Para pemangku kepentingan harus bergandengan tangan. Potensi korupsi politik baik di eksekutif, yudikatif hingga legislatif sehingga memperngaruhi kebijakan publik juga harus segera diberantas. Penanganan kasus korupsi harus juga dilakukan hingga ke akarnya hingga tuntas. Di lingkungan yudikatif, komitmen pada pemberantasan korupsi juga harus tertanam kuat, jangan berlindung di balik independensi untuk memberikan korting hukuman bagi pelaku korupsi. Bila perlu, pemberian hukuman dibarengi dengan pemiskinan terhadap para pelaku korupsi. Penegakan hukum dan HAM perlu terus diprioritaskan dan menjadi pegangan.

Tahun 2020 merupakan tahun awal pelaksanaan UU No. 19 Tahun 2019 tentang Perubahan Atas UU No. 30 Tahun 2002 tentang KPK. Sejak awal beragam kelompok masyarakat sudah menyuarakan kekhawatiran bahwa revisi akan melemahkan pemberantasan korupsi. Toh, para pembentuk undang-undang tetap bergeming. Pelaksanaan awal UU yang baru direvisi itu menjadi bukti bahwa penanganan korupsi maupun pencegahan sesuai bunyi UU belum berjalan maksimal. Pemerintah harus segera mencari jalan keluar dari polemik ini. Jangan sampai skor IPK Indonesia terus terpuruk sehingga jeblok dalam lumpur yang sama.
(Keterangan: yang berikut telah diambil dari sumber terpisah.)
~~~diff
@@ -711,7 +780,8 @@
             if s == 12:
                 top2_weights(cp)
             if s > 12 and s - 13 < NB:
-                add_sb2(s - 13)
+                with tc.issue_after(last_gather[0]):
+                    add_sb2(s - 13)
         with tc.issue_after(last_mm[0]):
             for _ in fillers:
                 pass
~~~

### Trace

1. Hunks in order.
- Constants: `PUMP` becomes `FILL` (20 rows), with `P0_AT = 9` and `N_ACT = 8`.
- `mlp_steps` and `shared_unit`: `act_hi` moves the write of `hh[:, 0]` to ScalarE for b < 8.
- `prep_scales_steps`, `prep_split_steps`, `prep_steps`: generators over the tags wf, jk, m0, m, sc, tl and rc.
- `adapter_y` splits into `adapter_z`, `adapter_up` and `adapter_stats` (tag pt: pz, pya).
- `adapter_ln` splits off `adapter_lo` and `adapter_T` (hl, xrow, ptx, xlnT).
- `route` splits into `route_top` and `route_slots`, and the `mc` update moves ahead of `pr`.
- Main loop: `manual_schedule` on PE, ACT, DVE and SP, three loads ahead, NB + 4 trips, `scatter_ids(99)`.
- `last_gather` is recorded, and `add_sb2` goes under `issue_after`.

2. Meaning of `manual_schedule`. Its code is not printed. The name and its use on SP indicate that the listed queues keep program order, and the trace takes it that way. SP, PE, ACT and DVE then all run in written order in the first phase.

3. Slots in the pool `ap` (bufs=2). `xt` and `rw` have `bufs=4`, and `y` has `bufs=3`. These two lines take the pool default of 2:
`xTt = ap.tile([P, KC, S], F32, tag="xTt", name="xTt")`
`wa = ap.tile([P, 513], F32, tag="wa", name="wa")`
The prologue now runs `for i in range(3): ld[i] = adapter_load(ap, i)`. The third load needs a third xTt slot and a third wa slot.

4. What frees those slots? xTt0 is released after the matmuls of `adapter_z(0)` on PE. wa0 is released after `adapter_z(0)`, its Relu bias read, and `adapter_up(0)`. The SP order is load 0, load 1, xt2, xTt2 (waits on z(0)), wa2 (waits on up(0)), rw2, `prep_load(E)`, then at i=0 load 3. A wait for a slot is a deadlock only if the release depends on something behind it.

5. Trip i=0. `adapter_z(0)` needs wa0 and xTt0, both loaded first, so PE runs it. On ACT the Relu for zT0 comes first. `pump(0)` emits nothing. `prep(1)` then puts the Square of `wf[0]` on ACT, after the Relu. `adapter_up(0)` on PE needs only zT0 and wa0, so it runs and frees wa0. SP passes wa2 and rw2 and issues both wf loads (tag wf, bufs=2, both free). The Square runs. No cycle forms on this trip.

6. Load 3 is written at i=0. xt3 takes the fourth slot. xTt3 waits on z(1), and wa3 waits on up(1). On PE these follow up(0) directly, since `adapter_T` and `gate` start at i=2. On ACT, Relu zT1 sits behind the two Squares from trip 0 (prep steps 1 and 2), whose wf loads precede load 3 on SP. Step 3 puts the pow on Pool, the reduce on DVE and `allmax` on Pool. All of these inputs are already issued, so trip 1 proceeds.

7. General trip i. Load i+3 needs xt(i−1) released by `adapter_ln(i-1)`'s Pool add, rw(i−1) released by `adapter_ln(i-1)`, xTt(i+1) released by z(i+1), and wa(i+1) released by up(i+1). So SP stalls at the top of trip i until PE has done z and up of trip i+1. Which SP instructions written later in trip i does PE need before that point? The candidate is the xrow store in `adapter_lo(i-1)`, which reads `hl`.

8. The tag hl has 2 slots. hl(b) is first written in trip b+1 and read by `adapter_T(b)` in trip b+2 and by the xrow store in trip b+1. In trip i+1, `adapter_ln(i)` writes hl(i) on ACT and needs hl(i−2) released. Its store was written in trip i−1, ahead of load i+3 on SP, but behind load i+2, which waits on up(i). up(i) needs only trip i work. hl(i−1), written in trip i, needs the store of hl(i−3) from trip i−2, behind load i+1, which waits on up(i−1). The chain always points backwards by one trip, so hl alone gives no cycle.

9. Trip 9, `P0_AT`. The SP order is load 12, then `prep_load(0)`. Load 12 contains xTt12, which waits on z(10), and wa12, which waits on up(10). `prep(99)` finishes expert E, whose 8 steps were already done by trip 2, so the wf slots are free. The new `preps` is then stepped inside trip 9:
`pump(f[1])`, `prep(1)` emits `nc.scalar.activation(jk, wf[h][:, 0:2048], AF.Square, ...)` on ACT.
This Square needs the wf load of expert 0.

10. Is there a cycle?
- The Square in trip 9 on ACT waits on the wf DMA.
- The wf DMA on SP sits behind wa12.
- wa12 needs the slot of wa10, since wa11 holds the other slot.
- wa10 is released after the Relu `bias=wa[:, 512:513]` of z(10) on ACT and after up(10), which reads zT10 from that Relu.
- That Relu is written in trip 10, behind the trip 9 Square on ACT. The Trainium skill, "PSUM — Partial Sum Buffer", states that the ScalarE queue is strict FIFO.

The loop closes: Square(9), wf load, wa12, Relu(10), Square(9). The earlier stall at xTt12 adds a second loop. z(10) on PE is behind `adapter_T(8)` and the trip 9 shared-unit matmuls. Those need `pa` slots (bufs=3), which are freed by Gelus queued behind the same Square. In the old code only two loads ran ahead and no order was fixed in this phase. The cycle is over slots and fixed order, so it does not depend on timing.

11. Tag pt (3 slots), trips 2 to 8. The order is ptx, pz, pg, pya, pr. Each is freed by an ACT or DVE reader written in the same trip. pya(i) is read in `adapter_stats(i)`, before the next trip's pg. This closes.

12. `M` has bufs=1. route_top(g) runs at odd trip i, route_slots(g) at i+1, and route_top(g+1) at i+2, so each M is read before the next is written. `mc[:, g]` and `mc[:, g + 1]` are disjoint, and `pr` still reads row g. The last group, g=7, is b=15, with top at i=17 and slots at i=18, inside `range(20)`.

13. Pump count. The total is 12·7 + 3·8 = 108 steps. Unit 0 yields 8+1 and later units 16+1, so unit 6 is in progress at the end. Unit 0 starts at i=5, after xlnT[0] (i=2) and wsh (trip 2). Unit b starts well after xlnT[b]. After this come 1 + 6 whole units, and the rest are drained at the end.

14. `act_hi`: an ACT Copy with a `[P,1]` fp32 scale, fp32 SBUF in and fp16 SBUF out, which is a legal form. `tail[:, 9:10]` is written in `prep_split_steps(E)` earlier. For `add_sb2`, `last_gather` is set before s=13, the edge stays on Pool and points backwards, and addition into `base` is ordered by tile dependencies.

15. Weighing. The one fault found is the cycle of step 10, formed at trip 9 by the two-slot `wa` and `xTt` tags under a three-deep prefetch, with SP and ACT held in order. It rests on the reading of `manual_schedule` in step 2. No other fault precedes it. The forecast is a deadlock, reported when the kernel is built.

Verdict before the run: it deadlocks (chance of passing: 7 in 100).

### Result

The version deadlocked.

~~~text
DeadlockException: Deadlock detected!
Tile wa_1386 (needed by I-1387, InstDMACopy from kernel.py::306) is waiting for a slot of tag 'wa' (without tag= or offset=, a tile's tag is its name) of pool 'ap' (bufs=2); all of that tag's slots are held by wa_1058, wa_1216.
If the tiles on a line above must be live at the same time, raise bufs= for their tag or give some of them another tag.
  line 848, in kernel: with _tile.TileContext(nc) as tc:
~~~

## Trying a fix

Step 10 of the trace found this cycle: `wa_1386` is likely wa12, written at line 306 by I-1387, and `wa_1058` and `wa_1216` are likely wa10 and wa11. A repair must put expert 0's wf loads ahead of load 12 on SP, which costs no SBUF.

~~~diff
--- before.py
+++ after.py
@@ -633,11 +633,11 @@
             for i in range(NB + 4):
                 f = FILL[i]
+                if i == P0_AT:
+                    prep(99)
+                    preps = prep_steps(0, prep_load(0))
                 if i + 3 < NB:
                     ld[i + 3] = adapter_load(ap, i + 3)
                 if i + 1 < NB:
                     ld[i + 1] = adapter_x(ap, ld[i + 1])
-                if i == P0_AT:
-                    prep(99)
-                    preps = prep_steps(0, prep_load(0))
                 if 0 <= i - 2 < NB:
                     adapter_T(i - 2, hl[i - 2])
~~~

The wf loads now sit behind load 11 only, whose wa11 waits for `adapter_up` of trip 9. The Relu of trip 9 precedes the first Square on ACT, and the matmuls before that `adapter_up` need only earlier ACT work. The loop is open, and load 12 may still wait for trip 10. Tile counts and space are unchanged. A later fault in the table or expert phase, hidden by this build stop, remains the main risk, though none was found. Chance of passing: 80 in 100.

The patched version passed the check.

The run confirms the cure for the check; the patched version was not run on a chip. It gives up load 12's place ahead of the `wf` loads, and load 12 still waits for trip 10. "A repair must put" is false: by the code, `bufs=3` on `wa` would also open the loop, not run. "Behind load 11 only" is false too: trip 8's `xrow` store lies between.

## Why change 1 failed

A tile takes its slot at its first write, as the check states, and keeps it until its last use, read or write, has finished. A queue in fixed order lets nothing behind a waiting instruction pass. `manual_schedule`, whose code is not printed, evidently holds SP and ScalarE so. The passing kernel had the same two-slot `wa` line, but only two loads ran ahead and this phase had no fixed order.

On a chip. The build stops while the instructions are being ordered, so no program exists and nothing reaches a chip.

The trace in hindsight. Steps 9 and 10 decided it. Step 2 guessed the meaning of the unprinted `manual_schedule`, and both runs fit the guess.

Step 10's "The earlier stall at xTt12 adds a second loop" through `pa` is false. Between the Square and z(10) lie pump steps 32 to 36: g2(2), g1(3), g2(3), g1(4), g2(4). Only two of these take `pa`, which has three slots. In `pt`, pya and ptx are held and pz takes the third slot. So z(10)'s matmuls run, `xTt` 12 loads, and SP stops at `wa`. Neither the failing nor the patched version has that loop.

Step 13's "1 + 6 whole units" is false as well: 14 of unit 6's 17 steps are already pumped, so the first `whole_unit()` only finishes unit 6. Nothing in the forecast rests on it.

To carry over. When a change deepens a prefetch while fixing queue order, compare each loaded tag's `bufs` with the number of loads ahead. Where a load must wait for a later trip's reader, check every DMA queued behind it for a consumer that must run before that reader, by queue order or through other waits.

Di sisi lain, perlu adanya politik kepentingan yang kuat dari eksekutif, yudikatif dan legislatif untuk membangun pemberantasan korupsi hingga pencegahannya menjadi lebih baik lagi. Bila perlu, ada ketegasan dari para pengambil kebijakan agar hal ini dapat berjalan lebih baik lagi. Kerja-kerja membangun skor IPK menjadi lebih baik bukan hanya kerja aparat penegak hukum saja, tapi seluruh pemerintahan hingga lembaga pengambil keputusan lainnya di Indonesia.

Tentu saja, politik dan demokrasi perlu menjadi perhatian. Jangan karena ingin menggenjot pertumbuhan ekonomi, kita lupa memperbaiki rumah politik dan demokrasi. Korupsi adalah kejahatan yang berhubungan dengan kekuasaan alias politik. Korupsi melibatkan pengurus partai politik, yang teranyar kasus bansos yang menjerat eks Mensos Juliari Batubara dan kasus suap izin ekspor benih lobster yang melilit eks Menteri Kelautan Perikanan Edhy Prabowo misalnya, sangat berbahaya bagi kehidupan bernegara. Transparansi partai politik, sistem kaderisasi, dan penguatan demokrasi di level kepengurusan parpol sangat penting dilakukan.